- Stored data
•••

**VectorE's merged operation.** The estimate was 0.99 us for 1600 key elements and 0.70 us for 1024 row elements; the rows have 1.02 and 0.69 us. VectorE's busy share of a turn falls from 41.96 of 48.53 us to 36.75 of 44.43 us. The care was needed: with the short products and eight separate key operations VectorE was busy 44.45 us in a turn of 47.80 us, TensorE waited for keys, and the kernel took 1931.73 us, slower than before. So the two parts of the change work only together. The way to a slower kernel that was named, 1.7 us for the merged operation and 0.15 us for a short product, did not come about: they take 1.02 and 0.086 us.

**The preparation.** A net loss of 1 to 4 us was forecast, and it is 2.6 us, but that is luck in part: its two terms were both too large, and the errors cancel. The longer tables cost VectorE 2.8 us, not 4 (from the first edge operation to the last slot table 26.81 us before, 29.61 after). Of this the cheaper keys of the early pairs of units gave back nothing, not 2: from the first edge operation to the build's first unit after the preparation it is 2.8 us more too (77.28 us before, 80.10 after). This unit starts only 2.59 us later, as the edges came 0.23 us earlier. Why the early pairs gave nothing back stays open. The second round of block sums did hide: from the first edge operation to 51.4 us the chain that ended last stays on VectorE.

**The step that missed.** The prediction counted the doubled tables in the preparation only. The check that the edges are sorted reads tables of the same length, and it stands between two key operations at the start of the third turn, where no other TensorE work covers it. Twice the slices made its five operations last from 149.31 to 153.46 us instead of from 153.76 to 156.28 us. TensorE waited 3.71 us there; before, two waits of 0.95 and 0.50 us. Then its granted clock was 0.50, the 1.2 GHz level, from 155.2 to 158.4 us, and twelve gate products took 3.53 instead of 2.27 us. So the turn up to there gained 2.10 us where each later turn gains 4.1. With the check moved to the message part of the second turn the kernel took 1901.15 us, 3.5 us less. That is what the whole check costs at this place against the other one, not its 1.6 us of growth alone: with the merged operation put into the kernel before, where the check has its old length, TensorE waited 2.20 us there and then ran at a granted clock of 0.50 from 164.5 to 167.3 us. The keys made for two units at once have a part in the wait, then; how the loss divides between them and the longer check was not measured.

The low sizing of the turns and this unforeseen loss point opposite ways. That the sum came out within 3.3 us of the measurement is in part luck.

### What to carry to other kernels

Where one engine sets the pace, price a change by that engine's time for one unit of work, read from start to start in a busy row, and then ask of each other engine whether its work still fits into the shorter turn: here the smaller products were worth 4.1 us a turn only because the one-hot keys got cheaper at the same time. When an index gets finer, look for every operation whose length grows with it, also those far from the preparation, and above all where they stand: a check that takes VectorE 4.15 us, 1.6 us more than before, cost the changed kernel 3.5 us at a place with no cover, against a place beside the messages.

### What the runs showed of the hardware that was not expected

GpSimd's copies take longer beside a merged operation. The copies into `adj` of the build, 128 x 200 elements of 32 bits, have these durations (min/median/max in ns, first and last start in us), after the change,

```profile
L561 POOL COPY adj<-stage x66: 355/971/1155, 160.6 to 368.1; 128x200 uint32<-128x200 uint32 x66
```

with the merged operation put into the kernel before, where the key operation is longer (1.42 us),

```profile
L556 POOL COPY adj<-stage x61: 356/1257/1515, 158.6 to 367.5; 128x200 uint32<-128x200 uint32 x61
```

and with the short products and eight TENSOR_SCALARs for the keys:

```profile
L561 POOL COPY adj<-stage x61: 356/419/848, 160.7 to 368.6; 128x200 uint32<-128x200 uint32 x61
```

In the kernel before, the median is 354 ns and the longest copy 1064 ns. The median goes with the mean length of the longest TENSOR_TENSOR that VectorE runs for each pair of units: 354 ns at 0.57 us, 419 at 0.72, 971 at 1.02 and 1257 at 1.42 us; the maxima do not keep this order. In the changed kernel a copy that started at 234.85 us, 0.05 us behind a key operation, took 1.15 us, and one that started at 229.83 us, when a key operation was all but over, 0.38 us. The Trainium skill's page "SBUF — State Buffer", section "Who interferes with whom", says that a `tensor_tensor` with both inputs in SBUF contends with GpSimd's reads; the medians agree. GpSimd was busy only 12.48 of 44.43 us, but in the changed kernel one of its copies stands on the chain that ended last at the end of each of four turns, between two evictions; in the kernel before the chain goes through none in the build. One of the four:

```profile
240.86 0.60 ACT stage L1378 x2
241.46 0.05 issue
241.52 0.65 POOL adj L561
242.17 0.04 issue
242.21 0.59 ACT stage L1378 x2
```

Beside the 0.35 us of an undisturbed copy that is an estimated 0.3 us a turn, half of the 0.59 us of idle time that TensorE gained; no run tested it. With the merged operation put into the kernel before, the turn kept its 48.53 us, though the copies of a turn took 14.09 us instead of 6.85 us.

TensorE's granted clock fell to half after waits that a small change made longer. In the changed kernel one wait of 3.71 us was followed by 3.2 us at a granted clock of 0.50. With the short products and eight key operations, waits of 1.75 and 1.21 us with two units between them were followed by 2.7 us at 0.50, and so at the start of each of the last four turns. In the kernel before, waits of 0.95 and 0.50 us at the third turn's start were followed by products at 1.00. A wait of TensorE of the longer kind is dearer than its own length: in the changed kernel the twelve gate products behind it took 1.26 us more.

•••

Recopy all of the records verbatim.

- Response to the exercise
**VectorE's merged operation.** The estimate was 0.99 us for 1600 key elements and 0.70 us for 1024 row elements; the rows have 1.02 and 0.69 us. VectorE's busy share of a turn falls from 41.96 of 48.53 us to 36.75 of 44.43 us. The care was needed: with the short products and eight separate key operations VectorE was busy 44.45 us in a turn of 47.80 us, TensorE waited for keys, and the kernel took 1931.73 us, slower than before. So the two parts of the change work only together. The way to a slower kernel that was named, 1.7 us for the merged operation and 0.15 us for a short product, did not come about: they take 1.02 and 0.086 us.

**The preparation.** A net loss of 1 to 4 us was forecast, and it is 2.6 us, but that is luck in part: its two terms were both too large, and the errors cancel. The longer tables cost VectorE 2.8 us, not 4 (from the first edge operation to the last slot table 26.81 us before, 29.61 after). Of this the cheaper keys of the early pairs of units gave back nothing, not 2: from the first edge operation to the build's first unit after the preparation it is 2.8 us more too (77.28 us before, 80.10 after). This unit starts only 2.59 us later, as the edges came 0.23 us earlier. Why the early pairs gave nothing back stays open. The second round of block sums did hide: from the first edge operation to 51.4 us the chain that ended last stays on VectorE.

**The step that missed.** The prediction counted the doubled tables in the preparation only. The check that the edges are sorted reads tables of the same length, and it stands between two key operations at the start of the third turn, where no other TensorE work covers it. Twice the slices made its five operations last from 149.31 to 153.46 us instead of from 153.76 to 156.28 us. TensorE waited 3.71 us there; before, two waits of 0.95 and 0.50 us. Then its granted clock was 0.50, the 1.2 GHz level, from 155.2 to 158.4 us, and twelve gate products took 3.53 instead of 2.27 us. So the turn up to there gained 2.10 us where each later turn gains 4.1. With the check moved to the message part of the second turn the kernel took 1901.15 us, 3.5 us less. That is what the whole check costs at this place against the other one, not its 1.6 us of growth alone: with the merged operation put into the kernel before, where the check has its old length, TensorE waited 2.20 us there and then ran at a granted clock of 0.50 from 164.5 to 167.3 us. The keys made for two units at once have a part in the wait, then; how the loss divides between them and the longer check was not measured.

The low sizing of the turns and this unforeseen loss point opposite ways. That the sum came out within 3.3 us of the measurement is in part luck.

### What to carry to other kernels

Where one engine sets the pace, price a change by that engine's time for one unit of work, read from start to start in a busy row, and then ask of each other engine whether its work still fits into the shorter turn: here the smaller products were worth 4.1 us a turn only because the one-hot keys got cheaper at the same time. When an index gets finer, look for every operation whose length grows with it, also those far from the preparation, and above all where they stand: a check that takes VectorE 4.15 us, 1.6 us more than before, cost the changed kernel 3.5 us at a place with no cover, against a place beside the messages.

### What the runs showed of the hardware that was not expected

GpSimd's copies take longer beside a merged operation. The copies into `adj` of the build, 128 x 200 elements of 32 bits, have these durations (min/median/max in ns, first and last start in us), after the change,

```profile
L561 POOL COPY adj<-stage x66: 355/971/1155, 160.6 to 368.1; 128x200 uint32<-128x200 uint32 x66
```

with the merged operation put into the kernel before, where the key operation is longer (1.42 us),

```profile
L556 POOL COPY adj<-stage x61: 356/1257/1515, 158.6 to 367.5; 128x200 uint32<-128x200 uint32 x61
```

and with the short products and eight TENSOR_SCALARs for the keys:

```profile
L561 POOL COPY adj<-stage x61: 356/419/848, 160.7 to 368.6; 128x200 uint32<-128x200 uint32 x61
```

In the kernel before, the median is 354 ns and the longest copy 1064 ns. The median goes with the mean length of the longest TENSOR_TENSOR that VectorE runs for each pair of units: 354 ns at 0.57 us, 419 at 0.72, 971 at 1.02 and 1257 at 1.42 us; the maxima do not keep this order. In the changed kernel a copy that started at 234.85 us, 0.05 us behind a key operation, took 1.15 us, and one that started at 229.83 us, when a key operation was all but over, 0.38 us. The Trainium skill's page "SBUF — State Buffer", section "Who interferes with whom", says that a `tensor_tensor` with both inputs in SBUF contends with GpSimd's reads; the medians agree. GpSimd was busy only 12.48 of 44.43 us, but in the changed kernel one of its copies stands on the chain that ended last at the end of each of four turns, between two evictions; in the kernel before the chain goes through none in the build. One of the four:

```profile
240.86 0.60 ACT stage L1378 x2
241.46 0.05 issue
241.52 0.65 POOL adj L561
242.17 0.04 issue
242.21 0.59 ACT stage L1378 x2
```

Beside the 0.35 us of an undisturbed copy that is an estimated 0.3 us a turn, half of the 0.59 us of idle time that TensorE gained; no run tested it. With the merged operation put into the kernel before, the turn kept its 48.53 us, though the copies of a turn took 14.09 us instead of 6.85 us.

TensorE's granted clock fell to half after waits that a small change made longer. In the changed kernel one wait of 3.71 us was followed by 3.2 us at a granted clock of 0.50. With the short products and eight key operations, waits of 1.75 and 1.21 us with two units between them were followed by 2.7 us at 0.50, and so at the start of each of the last four turns. In the kernel before, waits of 0.95 and 0.50 us at the third turn's start were followed by products at 1.00. A wait of TensorE of the longer kind is dearer than its own length: in the changed kernel the twelve gate products behind it took 1.26 us more.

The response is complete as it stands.